Pharmacophore-Model-Based Virtual-Screening Approaches Identified Novel Natural Molecular Candidates for Treating Human Neuroblastoma

The mortality of cancer patients with neuroblastoma is increasing due to the limited availability of specific treatment options. Few drug candidates for combating neuroblastoma have been developed, and identifying novel therapeutic candidates against the disease is an urgent issue. It has been found that muc-N protein is amplified in one-third of human neuroblastomas and expressed as an attractive drug target against the disease. The myc-N protein interferes with the bromodomain and extraterminal (BET) family proteins. Pharmacologically inhibition of the protein potently depletes MYCN in neuroblastoma cells. BET inhibitors target MYCN transcription and show therapeutic efficacy against neuroblastoma. Therefore, the study aimed to identify potential inhibitors against the BET family protein, specifically Brd4 (brodamine-containing protein 4), to hinder the activity of neuroblastoma cells. To identify effective molecular candidates against the disease, a structure-based pharmacophore model was created for the binding site of the Brd4 protein. The pharmacophore model generated from the protein Brd4 was validated to screen potential natural active compounds.
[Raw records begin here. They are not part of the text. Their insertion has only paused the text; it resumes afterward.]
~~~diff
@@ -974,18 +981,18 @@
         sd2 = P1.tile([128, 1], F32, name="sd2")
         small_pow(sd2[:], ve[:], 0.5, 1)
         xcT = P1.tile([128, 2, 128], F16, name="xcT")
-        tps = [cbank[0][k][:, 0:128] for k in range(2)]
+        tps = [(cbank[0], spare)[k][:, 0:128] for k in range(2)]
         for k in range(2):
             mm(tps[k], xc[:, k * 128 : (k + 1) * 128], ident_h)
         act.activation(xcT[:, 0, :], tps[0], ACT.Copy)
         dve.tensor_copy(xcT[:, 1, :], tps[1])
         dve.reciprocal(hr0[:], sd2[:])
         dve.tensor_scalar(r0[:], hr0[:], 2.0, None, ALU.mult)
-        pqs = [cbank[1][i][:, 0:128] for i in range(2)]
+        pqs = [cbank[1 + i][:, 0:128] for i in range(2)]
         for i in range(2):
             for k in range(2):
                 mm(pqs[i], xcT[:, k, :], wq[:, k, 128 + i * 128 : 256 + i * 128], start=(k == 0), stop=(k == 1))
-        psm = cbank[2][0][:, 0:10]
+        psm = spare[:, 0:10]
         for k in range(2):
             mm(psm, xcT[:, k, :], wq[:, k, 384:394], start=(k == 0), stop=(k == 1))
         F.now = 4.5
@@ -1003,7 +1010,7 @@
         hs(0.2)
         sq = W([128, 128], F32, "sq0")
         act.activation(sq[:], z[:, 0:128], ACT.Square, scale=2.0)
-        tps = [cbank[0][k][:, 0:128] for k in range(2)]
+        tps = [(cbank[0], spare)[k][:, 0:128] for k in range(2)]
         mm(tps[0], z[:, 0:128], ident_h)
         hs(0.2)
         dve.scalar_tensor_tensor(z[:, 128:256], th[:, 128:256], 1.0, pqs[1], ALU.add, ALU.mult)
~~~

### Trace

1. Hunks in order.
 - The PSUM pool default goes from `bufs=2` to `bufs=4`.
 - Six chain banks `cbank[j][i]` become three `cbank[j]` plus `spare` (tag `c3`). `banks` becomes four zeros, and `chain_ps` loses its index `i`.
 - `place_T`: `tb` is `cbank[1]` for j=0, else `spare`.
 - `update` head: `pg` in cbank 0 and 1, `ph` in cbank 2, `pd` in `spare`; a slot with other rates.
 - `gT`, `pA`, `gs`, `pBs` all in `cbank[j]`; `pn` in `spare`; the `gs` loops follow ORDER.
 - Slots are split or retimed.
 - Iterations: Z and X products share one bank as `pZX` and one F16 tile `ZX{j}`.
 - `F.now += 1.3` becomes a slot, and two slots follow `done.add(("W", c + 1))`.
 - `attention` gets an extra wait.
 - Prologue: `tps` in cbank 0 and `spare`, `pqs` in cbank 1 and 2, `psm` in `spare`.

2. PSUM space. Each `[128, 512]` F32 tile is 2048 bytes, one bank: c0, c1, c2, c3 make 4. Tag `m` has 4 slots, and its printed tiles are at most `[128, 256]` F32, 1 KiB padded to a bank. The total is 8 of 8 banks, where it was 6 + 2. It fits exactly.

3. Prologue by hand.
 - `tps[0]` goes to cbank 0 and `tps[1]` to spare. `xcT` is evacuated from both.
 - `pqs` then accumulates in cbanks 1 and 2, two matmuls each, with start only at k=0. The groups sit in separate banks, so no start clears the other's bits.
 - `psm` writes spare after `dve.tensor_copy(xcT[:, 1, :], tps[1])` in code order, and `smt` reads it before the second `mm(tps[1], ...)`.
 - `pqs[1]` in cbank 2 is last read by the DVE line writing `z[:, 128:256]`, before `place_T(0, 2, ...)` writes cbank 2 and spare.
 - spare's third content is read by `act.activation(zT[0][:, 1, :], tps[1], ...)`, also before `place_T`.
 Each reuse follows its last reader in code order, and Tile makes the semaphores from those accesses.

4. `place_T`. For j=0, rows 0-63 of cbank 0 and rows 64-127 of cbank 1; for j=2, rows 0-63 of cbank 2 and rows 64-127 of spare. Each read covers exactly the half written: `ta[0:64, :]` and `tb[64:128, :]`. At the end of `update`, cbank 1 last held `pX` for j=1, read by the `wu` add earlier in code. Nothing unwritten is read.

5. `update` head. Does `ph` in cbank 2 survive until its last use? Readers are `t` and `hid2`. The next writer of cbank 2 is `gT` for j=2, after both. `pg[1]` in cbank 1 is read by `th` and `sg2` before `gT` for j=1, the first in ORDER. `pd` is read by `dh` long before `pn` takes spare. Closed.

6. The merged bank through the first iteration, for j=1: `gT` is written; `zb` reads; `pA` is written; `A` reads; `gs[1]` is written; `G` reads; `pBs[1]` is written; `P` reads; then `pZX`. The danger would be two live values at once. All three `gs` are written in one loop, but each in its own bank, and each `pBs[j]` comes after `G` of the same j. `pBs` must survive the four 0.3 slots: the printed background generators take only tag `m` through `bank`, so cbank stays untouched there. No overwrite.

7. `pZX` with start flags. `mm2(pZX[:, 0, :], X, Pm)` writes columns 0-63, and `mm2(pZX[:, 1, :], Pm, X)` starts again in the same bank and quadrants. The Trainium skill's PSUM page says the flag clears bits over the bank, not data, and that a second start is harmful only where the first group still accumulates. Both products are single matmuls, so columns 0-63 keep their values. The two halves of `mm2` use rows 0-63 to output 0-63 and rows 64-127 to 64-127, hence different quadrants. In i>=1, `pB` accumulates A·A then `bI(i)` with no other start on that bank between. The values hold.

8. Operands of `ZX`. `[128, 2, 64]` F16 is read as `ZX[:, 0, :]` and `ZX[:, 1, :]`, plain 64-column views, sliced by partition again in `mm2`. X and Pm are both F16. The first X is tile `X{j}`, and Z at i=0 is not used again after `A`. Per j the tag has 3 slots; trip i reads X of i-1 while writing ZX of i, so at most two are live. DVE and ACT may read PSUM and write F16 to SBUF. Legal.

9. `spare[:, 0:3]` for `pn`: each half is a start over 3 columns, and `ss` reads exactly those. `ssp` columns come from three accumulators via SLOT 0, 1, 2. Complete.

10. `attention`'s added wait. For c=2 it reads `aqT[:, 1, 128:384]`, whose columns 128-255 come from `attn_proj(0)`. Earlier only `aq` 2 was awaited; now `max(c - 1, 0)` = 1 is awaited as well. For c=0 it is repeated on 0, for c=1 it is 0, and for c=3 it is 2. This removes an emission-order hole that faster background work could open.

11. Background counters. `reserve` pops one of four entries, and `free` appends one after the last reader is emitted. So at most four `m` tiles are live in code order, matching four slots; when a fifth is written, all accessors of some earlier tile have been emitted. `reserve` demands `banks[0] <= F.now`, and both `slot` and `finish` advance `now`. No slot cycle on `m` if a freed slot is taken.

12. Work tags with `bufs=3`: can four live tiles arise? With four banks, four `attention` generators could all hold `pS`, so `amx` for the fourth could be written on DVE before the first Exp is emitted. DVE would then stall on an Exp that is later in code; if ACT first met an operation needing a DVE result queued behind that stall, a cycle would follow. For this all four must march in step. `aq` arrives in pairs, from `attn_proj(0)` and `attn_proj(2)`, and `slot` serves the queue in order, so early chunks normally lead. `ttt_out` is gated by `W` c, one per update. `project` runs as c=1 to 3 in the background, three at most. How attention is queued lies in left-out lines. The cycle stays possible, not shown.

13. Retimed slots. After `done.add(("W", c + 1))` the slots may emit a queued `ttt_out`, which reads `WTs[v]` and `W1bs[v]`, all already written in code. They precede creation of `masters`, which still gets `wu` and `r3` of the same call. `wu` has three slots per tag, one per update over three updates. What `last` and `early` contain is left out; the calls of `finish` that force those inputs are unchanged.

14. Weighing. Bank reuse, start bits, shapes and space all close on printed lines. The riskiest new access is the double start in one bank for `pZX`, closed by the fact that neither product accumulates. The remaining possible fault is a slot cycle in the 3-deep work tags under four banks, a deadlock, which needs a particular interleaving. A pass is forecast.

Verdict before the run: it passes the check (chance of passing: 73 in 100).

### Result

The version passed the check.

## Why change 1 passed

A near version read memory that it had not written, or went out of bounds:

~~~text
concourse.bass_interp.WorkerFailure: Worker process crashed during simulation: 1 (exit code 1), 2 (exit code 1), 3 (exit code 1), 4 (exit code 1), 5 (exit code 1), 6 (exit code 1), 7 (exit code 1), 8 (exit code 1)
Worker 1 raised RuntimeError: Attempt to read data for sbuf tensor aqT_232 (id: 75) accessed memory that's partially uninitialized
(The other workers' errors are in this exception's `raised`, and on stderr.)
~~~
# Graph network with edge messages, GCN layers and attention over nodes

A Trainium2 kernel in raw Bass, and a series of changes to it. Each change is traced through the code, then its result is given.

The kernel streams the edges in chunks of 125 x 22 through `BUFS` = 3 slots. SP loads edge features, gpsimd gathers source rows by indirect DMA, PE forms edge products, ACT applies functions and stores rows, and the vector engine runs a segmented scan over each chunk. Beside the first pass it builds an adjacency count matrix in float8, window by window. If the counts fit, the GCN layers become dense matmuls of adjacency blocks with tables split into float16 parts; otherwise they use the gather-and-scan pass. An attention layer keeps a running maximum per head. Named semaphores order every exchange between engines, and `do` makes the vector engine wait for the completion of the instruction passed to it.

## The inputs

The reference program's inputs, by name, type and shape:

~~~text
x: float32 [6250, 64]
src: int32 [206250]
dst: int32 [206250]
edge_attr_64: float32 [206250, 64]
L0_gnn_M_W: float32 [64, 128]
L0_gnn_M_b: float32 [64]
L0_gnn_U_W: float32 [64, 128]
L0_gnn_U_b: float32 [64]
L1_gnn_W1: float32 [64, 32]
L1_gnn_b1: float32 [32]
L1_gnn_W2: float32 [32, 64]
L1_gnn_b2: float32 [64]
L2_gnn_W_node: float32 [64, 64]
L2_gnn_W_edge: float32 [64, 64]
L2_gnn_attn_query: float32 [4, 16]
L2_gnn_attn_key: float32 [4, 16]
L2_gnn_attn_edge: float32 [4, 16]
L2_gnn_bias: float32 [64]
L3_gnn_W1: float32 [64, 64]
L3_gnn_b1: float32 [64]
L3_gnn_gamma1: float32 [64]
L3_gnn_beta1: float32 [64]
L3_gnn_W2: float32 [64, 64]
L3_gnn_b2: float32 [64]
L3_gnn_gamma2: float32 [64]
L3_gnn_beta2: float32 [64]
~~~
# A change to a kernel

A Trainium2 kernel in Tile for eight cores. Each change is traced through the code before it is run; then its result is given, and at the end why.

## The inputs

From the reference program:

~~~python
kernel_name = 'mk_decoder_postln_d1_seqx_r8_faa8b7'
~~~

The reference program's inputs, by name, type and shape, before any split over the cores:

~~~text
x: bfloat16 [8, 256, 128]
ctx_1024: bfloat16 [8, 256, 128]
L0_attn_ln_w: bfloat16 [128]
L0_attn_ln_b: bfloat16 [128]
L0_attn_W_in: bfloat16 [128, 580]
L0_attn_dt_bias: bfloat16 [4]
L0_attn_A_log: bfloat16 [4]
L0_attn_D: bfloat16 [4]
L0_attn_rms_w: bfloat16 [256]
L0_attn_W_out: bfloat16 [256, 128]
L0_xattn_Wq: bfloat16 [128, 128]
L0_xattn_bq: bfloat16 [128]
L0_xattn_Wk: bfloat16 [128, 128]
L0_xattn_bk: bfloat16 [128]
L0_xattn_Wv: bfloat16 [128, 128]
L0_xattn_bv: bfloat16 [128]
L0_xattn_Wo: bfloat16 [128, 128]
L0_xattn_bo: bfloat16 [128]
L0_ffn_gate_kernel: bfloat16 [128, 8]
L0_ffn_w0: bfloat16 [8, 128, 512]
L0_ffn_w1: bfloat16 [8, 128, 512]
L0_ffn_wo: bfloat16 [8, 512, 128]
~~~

The compounds identified through the pharmacophore-model-based virtual-screening process were further screened through molecular docking, ADME (absorption, distribution, metabolism, and excretion), toxicity, and molecular dynamics (MD) simulation approach. The pharmacophore-model-based screening process initially identified 136 compounds, further evaluated based on molecular docking, ADME analysis, and toxicity approaches, identifying four compounds with good binding affinity and lower side effects. The stability of the selected compounds was also confirmed by dynamic simulation and molecular mechanics with generalized Born and surface area solvation (MM-GBSA) methods. Finally, the study identified four natural lead compounds, ZINC2509501, ZINC2566088, ZINC1615112, and ZINC4104882, that will potentially inhibit the activity of the desired protein and help to fight against neuroblastoma and related diseases. However, further evaluations through in vitro and in vivo assays are suggested to identify their efficacy against the desired protein and disease.